▸ **Exercise details**
Please give back an exact reproduction of the lines from the one with "core 0 I-421: parked" through the end of the entries below, and no others.
━━━━━━━━━━━━━━━━━━━━━━━━━━━━━━
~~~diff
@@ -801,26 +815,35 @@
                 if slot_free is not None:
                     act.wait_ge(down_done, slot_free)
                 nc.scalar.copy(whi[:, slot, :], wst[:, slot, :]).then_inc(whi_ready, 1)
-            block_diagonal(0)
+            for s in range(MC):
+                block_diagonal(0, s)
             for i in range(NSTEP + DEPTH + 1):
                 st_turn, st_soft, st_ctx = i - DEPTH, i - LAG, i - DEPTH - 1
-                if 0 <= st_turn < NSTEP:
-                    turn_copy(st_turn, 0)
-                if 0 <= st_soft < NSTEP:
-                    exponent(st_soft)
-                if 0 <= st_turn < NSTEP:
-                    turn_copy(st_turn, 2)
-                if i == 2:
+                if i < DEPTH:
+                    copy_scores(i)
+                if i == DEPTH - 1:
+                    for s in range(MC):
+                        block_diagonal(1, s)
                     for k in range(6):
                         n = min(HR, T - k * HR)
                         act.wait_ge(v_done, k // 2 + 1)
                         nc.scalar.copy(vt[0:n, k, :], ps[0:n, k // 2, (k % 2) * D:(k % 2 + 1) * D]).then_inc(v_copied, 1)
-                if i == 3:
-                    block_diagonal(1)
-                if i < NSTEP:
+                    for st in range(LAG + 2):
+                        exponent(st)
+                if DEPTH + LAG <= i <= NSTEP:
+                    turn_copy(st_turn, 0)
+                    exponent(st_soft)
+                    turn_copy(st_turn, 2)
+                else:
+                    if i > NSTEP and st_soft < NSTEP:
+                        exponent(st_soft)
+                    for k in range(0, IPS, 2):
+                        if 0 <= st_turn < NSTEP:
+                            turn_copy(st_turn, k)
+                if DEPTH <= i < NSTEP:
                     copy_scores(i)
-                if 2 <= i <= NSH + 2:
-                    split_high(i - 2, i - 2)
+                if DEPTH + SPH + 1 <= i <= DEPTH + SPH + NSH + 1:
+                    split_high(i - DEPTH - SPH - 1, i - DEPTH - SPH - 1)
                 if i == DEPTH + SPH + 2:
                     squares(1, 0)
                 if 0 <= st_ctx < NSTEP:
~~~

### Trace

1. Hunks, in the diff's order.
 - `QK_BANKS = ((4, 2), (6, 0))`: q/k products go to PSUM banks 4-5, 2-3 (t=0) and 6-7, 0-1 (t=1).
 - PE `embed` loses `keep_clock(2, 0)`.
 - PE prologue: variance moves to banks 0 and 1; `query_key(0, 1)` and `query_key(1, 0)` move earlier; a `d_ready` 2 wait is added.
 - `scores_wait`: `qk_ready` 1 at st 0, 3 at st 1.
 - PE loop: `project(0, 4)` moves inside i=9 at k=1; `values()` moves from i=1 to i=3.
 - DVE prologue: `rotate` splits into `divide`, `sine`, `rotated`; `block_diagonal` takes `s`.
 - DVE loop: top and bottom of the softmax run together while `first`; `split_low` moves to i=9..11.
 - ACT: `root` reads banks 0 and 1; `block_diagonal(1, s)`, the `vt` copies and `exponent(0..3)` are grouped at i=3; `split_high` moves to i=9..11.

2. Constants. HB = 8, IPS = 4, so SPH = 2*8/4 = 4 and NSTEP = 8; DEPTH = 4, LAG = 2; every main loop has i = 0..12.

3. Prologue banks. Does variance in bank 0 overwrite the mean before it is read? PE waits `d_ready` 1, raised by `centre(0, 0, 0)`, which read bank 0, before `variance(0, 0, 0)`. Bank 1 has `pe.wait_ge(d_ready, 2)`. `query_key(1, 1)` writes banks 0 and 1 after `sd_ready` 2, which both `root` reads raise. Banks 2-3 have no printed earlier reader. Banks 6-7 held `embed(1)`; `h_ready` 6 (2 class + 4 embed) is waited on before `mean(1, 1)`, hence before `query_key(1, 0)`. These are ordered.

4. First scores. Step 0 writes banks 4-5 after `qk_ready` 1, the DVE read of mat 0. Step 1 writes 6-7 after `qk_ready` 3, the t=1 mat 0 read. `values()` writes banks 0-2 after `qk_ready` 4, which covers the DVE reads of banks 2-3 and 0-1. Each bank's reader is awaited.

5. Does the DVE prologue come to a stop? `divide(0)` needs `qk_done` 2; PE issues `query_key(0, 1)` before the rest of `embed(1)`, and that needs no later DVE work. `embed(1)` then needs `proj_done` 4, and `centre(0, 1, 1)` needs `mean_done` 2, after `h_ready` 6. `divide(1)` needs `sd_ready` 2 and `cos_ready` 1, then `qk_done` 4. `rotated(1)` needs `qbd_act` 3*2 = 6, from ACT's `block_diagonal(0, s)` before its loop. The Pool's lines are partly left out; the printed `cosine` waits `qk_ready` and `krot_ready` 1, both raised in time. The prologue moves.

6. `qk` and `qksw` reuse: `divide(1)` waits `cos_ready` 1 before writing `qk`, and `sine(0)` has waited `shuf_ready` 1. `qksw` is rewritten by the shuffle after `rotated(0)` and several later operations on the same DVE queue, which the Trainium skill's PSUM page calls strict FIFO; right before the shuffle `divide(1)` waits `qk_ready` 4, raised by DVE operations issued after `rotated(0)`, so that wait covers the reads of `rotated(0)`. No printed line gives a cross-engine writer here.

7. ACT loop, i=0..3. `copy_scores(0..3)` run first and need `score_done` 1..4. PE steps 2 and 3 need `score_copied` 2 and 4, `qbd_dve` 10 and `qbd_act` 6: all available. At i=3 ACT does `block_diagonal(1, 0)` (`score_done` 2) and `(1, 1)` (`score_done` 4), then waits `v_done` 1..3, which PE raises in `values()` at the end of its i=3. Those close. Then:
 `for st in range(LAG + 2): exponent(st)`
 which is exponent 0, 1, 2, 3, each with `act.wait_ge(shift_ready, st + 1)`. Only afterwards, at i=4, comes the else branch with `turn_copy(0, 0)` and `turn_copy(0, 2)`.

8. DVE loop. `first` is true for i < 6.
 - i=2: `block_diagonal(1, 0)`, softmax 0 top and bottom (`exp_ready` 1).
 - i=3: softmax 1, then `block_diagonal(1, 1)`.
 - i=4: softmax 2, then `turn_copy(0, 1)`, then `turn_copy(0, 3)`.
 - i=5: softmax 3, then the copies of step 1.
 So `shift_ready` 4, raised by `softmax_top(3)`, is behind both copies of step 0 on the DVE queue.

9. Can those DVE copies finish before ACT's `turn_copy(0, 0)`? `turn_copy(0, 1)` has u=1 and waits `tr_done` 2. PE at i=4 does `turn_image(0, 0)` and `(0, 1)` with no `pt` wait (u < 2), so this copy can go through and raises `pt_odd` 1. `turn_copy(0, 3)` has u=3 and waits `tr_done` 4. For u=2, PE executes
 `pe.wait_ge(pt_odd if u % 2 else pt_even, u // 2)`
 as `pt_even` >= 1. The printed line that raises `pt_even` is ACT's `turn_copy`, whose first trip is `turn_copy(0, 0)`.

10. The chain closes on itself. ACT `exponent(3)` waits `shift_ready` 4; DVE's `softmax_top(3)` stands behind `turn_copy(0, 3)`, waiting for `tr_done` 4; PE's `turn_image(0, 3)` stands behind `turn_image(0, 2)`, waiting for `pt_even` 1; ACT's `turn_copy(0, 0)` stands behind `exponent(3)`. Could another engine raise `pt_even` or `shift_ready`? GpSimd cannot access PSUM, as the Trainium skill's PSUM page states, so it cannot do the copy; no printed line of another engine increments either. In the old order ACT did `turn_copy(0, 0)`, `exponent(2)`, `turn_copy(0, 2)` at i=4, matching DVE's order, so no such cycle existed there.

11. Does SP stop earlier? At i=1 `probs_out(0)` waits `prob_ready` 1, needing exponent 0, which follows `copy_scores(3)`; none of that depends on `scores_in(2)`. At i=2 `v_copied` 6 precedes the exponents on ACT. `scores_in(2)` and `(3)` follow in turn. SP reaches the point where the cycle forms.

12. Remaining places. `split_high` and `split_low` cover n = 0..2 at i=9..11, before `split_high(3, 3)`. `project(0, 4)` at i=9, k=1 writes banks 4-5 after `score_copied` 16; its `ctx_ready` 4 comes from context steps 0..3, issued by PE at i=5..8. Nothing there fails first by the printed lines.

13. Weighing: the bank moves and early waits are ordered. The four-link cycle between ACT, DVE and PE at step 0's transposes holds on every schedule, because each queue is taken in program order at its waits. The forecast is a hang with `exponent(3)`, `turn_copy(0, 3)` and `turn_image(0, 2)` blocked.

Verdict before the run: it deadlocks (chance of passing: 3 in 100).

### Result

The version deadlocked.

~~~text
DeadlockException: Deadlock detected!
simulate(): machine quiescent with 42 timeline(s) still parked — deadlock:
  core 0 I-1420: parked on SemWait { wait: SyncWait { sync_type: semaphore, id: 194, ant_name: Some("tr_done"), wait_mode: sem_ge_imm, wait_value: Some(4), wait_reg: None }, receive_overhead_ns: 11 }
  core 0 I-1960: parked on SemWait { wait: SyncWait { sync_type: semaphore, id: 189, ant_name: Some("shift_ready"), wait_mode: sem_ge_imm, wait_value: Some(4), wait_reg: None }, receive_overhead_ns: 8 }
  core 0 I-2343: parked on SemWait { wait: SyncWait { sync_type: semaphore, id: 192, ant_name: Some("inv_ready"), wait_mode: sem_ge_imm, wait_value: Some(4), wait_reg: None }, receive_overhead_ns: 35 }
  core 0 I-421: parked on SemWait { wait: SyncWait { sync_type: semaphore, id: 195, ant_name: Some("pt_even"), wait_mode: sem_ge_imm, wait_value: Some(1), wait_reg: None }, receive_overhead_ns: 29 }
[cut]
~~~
━━━━━━━━━━━━━━━━━━━━━━━━━━━━━━
▸ **Task result**
  core 0 I-421: parked on SemWait { wait: SyncWait { sync_type: semaphore, id: 195, ant_name: Some("pt_even"), wait_mode: sem_ge_imm, wait_value: Some(1), wait_reg: None }, receive_overhead_ns: 29 }
[cut]
~~~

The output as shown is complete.